Did you know that taking care of oneself financially may also be considered self-care? Yup, that’s right!
For many people, money is a major source of stress, so it’s easy to understand why some people experience stress when thinking of their financial goals. Plus, budgeting can be an overwhelming task.
However, it’s empowering to comprehend your financial picture and manage your cash flow. By actively managing your finances, you can feel more in control and less stressed.
Getting to Know More About Financial Self-Care
A type of self-care that addresses financial wellness is called financial self-care. Essentially, when practicing financial self-care, you find the best approach to manage your finances. Rather than engaging in more traditional self-care activities, such as getting massages or enjoying dinners out, you will engage in activities to improve your financial wellness.
Worrying about debt, paying bills, and not saving enough money may all result in high levels of stress. Plus, stress motivated by an uncertain financial picture can be physically and mentally exhausting.
One benefit of financial self-care is that you’ll have more funds available to spend on the more traditionally enjoyable aspects of self-care. Once your financial situation is under control, you can decide if your self-care plan entails finally spending money on that cleaning service or a new pet.
5 Steps for Financial Self-Care
Self-care and finances can coexist. Here are some tips to help you easily incorporate this type of self-care into your everyday routine.
- Set realistic primary goals. Setting realistic goals is essential if you want to progress in the area of financial self-care. By setting clear goals, you can enjoy a dopamine boost as you advance toward and eventually accomplish a goal. For example, even with a high income, trying to pay off your student debt in a single year would be challenging. A more realistic, attainable goal would be to focus instead on paying off your highest-interest debt, such as paying off your credit card balance in a year. Examine your income in terms of your monthly essential expenses. Weigh the needs in your life, and—after paying your essential expenses—see if you can start applying some of the remaining money to your debt.

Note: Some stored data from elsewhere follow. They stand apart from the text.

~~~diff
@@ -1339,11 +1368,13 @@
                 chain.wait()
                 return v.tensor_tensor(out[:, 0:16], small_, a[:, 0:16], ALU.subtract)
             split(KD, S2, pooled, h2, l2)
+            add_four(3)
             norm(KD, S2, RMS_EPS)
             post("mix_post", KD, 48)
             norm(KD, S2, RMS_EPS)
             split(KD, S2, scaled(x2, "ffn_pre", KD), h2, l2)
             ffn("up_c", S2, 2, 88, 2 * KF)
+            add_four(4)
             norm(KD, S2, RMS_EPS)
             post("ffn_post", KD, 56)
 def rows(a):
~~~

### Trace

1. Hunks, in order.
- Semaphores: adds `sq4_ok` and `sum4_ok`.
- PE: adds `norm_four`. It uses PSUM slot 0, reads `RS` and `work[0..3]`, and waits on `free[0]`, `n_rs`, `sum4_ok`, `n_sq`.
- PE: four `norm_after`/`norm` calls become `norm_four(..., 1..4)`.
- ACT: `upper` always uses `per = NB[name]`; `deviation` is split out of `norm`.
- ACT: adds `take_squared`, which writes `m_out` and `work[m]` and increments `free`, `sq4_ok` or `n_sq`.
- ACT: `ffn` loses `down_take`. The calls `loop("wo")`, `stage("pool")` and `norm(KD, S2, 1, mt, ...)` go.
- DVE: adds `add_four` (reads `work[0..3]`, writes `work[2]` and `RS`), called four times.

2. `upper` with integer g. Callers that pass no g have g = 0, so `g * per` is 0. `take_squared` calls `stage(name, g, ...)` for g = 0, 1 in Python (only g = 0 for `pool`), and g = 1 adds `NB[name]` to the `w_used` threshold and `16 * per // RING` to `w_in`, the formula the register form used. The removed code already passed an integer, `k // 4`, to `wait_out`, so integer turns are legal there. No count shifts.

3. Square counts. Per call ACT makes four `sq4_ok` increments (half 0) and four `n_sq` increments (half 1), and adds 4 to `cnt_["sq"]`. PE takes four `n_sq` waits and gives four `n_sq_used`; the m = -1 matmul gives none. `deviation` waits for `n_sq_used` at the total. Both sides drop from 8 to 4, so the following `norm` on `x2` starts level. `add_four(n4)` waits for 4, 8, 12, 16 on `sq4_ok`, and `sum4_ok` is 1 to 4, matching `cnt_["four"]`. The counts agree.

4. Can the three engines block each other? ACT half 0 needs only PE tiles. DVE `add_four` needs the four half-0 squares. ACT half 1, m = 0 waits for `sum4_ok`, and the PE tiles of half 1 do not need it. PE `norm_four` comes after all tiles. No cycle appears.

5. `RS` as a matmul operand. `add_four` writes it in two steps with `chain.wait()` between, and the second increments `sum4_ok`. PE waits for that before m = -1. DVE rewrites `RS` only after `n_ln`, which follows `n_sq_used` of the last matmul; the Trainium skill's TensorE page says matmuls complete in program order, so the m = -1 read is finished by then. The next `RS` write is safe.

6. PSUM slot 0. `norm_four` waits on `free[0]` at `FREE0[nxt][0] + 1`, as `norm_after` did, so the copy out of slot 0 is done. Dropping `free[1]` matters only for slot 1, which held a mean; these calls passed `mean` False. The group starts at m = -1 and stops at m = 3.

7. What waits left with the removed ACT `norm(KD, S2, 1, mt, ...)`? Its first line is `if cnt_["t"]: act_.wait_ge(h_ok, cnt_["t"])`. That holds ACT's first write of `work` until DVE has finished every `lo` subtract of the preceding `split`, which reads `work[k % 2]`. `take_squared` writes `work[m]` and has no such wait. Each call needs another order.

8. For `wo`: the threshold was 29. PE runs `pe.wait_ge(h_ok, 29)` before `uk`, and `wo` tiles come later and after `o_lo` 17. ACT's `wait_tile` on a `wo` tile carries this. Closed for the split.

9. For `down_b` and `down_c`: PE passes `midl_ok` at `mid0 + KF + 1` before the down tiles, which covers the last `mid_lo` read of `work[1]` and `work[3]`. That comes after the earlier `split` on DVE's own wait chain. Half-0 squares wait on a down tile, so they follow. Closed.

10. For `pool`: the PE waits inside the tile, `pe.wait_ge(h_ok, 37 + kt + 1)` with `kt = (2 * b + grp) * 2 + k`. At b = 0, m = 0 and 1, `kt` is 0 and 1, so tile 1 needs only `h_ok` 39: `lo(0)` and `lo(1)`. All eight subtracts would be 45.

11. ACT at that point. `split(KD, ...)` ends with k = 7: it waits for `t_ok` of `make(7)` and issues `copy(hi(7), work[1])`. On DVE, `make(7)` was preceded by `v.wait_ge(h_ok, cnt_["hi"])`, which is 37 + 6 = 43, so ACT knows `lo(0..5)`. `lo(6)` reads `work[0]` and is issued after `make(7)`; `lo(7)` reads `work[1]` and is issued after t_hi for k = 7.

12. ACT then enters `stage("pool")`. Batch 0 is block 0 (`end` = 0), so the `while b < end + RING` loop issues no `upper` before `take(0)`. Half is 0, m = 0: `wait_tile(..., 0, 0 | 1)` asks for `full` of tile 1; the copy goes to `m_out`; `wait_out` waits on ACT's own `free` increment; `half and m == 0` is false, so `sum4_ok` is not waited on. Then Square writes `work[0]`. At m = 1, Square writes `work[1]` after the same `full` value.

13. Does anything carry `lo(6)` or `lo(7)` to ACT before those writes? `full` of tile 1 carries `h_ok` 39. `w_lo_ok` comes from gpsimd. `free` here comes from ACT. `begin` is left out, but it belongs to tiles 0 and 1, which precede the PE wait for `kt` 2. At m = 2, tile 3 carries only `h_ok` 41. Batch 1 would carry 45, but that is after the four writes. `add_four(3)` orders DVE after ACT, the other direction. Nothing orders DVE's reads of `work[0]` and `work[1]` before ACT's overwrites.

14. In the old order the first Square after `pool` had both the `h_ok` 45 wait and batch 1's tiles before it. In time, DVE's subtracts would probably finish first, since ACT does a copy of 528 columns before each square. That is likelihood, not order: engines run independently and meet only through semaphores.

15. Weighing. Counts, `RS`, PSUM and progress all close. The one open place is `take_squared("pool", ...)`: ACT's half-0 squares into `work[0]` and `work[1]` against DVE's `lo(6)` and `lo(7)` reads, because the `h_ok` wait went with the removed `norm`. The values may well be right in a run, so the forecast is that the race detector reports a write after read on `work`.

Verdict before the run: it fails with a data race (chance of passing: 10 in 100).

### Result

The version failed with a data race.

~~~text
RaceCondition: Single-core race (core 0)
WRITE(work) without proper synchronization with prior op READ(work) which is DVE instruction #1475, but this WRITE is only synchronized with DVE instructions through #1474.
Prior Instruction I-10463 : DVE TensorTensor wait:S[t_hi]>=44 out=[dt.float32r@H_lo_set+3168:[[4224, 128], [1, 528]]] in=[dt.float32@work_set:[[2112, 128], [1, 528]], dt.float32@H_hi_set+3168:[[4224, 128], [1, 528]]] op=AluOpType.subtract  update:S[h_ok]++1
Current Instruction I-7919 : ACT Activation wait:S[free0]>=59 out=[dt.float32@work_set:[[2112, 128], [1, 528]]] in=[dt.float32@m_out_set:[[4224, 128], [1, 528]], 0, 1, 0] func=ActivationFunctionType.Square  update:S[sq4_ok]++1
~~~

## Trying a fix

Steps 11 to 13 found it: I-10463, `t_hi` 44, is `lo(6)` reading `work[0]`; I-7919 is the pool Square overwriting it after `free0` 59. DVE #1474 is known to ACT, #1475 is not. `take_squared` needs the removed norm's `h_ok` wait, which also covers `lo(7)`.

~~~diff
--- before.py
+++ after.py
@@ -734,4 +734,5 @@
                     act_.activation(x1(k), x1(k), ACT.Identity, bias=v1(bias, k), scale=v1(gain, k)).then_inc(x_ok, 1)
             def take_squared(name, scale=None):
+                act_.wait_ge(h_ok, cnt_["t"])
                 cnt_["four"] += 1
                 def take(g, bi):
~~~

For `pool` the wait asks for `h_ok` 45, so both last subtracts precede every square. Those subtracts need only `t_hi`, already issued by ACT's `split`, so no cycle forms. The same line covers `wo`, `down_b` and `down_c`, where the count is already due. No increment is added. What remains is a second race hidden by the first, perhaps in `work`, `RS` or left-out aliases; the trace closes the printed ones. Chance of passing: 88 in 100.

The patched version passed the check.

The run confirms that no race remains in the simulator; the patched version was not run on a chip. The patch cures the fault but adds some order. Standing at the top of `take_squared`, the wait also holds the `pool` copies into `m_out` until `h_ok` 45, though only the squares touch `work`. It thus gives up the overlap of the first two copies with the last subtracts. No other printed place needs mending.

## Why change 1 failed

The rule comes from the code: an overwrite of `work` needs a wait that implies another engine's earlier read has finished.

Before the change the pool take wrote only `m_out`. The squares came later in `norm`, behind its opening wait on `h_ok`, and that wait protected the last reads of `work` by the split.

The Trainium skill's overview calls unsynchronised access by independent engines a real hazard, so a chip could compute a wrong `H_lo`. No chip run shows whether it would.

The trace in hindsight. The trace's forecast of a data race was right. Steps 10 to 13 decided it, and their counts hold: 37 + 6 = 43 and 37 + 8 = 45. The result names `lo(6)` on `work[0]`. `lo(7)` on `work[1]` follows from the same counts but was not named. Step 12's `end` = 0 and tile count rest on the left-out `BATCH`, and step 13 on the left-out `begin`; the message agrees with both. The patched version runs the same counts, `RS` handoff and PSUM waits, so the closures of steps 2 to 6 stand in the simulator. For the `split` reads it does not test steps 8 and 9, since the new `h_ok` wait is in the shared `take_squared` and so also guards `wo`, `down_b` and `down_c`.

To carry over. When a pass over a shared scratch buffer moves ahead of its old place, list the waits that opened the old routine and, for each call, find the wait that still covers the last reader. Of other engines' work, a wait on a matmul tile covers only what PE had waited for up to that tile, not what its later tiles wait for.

- Monitor your expenses every day. Although spending on the spur of the moment may seem nice, it may be really unhealthy. By checking your personal finances every day and noting where you spent your money, you will be more conscious of your purchases. You may be unaware of how much money leaves your possession every day. Tracking expenses will make that clear. Give yourself a big high-five when you don’t spend much or anything at all. By increasing your wealth, you’ve just taken care of your financial wellness.
- Establish (and stick to) a budget. Budgeting is one of the best self-care practices you can develop! The goal of budgeting is not to restrict your freedom. Rather, budgeting comes down to being deliberate with your money and aligning your income with your needs and objectives. Consider your budget as a spending guide that allows you more flexibility and financial control.
- Set objectives that excite you. You’ll be more likely to continue practicing financial self-care if you have goals that inspire and drive you. List your primary financial objectives in writing. Keep your objectives in plain sight. To visualize their goals, some people enjoy making vision boards using magazine cutouts and images. Further suggestions to help with visualization include placing sticky notes on your desk, in your car, or on the mirror in your bathroom. Knowing your priorities can help you focus and stay on course.
- Envision your retirement and make investments for it. Financial self-care entails attending to both the demands of the present and the future. Consider how you would like to live when you reach retirement age. Though retirement can feel like a long way off, with this approach, you might feel more inspired to save regardless of how far you may be from retirement. To discover if there is an opportunity to increase your retirement savings, take another look at your budget. Even contributing 1% more in monthly savings can have a significant impact in the long term.
Financial self-care is just as essential as more conventional self-care practices. You may lessen your financial stress and get closer to your short- and long-term goals when you make financial self-care a high priority.
Financial wellness is a lifelong journey. It doesn’t happen quickly. As with other forms of self-care like working out, eating healthily, or writing, taking care of your finances will become simpler and more rewarding the more you do it.